Recently, some have questioned whether they are effective, or safe, particularly in older adults. One summary of several clinical trials asserted that these antidepressants are no better than placebos, except in the most severe patients. Additionally, some observational studies have linked these antidepressants to falls and bone loss in older adults. These studies tend to get a lot of media attention.
What’s an older adult to do with this information? First, numerous clinical trials have demonstrated that antidepressants work — that is, they reduce symptoms of depression and anxiety disorders. How well they work and in whom — these are not questions that clinical trials in mental health can usually answer.

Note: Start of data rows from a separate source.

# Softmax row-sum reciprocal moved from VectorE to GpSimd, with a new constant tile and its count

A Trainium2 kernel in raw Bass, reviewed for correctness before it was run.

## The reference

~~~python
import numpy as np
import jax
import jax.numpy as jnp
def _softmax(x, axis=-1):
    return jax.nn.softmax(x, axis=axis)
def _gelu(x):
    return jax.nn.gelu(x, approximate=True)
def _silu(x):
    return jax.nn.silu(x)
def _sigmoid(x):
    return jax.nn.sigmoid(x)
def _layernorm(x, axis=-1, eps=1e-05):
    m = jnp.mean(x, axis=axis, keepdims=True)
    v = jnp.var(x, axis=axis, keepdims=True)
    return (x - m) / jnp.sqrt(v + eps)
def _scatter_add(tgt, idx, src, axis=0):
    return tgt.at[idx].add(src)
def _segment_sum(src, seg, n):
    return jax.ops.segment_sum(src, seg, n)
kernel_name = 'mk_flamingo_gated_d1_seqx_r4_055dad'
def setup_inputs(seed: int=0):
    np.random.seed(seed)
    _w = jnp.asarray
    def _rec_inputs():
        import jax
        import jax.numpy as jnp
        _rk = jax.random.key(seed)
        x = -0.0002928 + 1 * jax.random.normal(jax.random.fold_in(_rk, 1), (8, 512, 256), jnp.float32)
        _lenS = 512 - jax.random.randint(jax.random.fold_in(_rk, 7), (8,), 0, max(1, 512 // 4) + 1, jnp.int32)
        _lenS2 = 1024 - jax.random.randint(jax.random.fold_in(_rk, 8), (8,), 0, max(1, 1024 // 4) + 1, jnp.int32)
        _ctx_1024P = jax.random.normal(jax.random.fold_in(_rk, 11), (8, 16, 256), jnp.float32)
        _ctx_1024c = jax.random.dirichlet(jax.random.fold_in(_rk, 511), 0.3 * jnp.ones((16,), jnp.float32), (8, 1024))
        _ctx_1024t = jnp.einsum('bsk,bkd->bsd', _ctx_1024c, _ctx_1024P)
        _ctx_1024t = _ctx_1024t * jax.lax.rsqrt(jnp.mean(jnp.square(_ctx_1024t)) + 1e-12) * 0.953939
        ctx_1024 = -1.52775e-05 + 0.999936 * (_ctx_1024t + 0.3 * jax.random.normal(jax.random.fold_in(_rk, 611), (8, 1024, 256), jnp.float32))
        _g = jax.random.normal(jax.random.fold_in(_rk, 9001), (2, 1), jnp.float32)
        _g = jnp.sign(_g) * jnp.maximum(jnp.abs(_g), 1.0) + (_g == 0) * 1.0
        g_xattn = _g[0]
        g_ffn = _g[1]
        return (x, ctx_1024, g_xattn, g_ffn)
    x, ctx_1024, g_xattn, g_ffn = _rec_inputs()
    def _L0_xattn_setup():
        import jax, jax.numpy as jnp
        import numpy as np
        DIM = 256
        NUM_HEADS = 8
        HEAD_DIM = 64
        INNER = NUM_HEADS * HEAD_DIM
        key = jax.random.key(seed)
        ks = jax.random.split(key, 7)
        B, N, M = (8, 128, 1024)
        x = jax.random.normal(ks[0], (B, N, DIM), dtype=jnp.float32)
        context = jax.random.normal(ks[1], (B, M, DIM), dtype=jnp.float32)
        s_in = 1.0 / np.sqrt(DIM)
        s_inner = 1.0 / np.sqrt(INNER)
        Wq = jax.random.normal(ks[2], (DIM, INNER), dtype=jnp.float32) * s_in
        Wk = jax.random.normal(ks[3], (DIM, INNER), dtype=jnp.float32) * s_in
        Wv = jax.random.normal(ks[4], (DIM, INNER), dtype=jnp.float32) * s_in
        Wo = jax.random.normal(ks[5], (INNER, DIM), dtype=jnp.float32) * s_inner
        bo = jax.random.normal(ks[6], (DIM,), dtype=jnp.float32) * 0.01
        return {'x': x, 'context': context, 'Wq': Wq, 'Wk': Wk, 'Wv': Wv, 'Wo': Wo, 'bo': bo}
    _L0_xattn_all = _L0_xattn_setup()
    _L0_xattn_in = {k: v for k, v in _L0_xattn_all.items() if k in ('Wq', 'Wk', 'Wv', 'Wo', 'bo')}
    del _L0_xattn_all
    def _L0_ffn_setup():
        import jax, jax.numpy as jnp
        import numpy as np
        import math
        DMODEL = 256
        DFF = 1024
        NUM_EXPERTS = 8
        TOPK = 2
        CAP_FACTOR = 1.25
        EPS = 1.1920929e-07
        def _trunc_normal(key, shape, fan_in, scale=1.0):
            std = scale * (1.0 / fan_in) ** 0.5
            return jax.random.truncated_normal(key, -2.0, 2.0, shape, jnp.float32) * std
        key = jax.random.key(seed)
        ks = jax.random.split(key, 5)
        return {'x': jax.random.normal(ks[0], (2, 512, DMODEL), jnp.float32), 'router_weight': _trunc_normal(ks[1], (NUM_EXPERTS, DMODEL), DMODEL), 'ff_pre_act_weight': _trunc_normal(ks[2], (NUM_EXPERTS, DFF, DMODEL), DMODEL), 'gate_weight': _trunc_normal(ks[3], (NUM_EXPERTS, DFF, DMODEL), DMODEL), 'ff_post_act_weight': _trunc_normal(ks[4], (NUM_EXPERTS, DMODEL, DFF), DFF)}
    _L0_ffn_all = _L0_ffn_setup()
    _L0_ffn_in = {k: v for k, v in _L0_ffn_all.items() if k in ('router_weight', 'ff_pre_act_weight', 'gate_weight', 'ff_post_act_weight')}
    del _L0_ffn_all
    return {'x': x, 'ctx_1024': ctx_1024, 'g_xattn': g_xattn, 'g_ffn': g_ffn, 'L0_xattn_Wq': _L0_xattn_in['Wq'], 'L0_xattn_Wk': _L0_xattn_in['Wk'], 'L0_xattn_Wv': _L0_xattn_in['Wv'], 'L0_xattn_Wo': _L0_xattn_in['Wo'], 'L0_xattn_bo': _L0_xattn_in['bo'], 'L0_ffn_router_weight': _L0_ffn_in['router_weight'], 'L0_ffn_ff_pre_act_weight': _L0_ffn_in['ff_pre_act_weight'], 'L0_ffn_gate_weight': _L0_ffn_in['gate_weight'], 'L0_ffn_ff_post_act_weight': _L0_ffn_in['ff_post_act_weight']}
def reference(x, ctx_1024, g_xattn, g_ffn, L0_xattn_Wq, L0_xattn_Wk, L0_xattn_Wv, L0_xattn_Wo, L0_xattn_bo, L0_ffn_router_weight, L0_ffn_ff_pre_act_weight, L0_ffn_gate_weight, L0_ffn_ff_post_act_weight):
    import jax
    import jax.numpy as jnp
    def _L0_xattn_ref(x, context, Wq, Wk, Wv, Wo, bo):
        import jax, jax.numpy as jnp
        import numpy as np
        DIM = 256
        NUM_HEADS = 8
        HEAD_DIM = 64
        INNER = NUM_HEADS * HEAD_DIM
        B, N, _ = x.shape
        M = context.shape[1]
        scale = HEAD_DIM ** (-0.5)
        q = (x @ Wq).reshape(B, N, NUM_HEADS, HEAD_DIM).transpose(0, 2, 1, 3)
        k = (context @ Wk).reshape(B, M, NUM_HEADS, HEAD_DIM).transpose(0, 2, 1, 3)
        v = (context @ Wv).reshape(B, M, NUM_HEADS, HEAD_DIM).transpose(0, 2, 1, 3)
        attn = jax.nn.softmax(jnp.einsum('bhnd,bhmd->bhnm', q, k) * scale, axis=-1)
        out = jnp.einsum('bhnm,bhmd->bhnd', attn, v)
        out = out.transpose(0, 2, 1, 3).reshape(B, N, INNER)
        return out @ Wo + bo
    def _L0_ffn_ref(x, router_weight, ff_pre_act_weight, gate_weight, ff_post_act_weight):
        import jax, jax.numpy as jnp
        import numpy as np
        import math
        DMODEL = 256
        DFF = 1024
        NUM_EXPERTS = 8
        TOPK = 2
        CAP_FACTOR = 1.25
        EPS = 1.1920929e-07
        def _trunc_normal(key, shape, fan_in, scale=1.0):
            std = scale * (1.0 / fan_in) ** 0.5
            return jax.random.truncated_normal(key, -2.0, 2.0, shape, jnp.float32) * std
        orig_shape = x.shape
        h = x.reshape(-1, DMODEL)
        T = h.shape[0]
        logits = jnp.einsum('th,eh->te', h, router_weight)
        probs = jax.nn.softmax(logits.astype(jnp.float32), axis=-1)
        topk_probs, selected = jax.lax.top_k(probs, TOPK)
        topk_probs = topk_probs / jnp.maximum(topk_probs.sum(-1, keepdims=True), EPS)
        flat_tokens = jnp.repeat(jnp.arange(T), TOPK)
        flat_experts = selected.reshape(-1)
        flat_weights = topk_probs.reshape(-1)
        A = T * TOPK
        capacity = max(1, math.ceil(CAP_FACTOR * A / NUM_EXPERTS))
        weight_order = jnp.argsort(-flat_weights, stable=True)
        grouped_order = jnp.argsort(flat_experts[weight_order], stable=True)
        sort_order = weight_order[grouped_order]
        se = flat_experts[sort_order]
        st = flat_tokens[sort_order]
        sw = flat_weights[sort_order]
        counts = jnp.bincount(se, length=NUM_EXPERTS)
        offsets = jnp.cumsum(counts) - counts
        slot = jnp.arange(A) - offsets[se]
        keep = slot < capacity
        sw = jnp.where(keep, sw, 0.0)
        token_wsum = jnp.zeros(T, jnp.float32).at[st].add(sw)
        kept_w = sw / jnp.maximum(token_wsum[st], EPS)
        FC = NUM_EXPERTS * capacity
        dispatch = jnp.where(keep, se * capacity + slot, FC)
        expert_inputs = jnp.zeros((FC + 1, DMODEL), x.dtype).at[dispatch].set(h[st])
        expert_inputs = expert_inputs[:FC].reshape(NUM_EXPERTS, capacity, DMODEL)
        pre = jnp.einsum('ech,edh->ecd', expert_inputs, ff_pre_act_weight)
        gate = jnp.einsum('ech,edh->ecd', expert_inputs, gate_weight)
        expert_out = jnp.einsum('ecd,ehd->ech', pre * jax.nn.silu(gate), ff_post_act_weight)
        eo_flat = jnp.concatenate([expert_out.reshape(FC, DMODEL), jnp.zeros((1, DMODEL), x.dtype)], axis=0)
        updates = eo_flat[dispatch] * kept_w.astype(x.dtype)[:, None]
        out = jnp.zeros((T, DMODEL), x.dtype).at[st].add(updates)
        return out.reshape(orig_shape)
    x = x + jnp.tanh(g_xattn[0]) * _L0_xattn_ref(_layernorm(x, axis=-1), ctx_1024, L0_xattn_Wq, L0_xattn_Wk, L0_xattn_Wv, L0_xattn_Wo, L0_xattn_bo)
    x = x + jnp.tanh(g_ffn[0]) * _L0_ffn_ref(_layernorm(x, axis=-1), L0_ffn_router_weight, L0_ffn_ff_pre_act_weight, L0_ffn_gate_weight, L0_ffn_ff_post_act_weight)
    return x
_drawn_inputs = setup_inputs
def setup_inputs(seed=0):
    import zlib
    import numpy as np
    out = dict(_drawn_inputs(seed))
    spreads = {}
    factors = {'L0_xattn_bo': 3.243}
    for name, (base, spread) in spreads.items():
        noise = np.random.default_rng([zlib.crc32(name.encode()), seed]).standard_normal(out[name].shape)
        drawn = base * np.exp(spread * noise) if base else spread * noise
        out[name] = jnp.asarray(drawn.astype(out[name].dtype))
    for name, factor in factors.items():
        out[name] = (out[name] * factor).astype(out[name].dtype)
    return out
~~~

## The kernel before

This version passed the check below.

In fact, thousands of clinical trials have taught us only a few things about antidepressants. First, they reduce the time it takes patients to improve from a severe clinical depression or anxiety disorder. Second, if they help patients get well, they also help patients stay well — if they stay on the medication at the same dose. Third, one antidepressant will not work for everyone, and people sometimes need more than one medication. Some ongoing clinical trials are better designed to answer the important question of whom benefits most from treatment.
Yet psychiatrists can help most of their patients with depression and anxiety disorders. A good psychiatrist will ask you about your symptoms and whether they’ve improved and then adjust the treatment based on your report of any improvement as well as side effects. Most patients get better if their psychiatrist is able to find the best dose, maintain a medication when it works, augment it with another medication (and/or psychotherapy) when it works but not enough or switch it when it doesn’t work. For older adults suffering from depression or anxiety disorders, my main recommendation is to find a geriatric psychiatrist and/or a psychologist who does talk therapy with older adults.
What about risks? Side effects, if they occur at all, happen early in treatment and go away as the body adjusts to the medication. They are not reasons to stop treatment. It is still unknown whether falls and bone loss result from antidepressants. I believe that research will eventually solve these questions.
Until then, I would recommend that those with mild symptoms of depression or anxiety are probably better off with talk therapy or self-help (self-help books, exercise, meditation increased physical and social activity). For those with more severe symptoms, the benefits of antidepressants outweigh any theoretical risks. Someone taking an antidepressant and still suffering from depression or anxiety or having unwanted side effects should talk to his or her doctor.
Patients who have had a severe, chronic depression or anxiety disorder and have gotten well with antidepressants should stay on the antidepressant, or at least not stop it without talking to their prescribing doctor.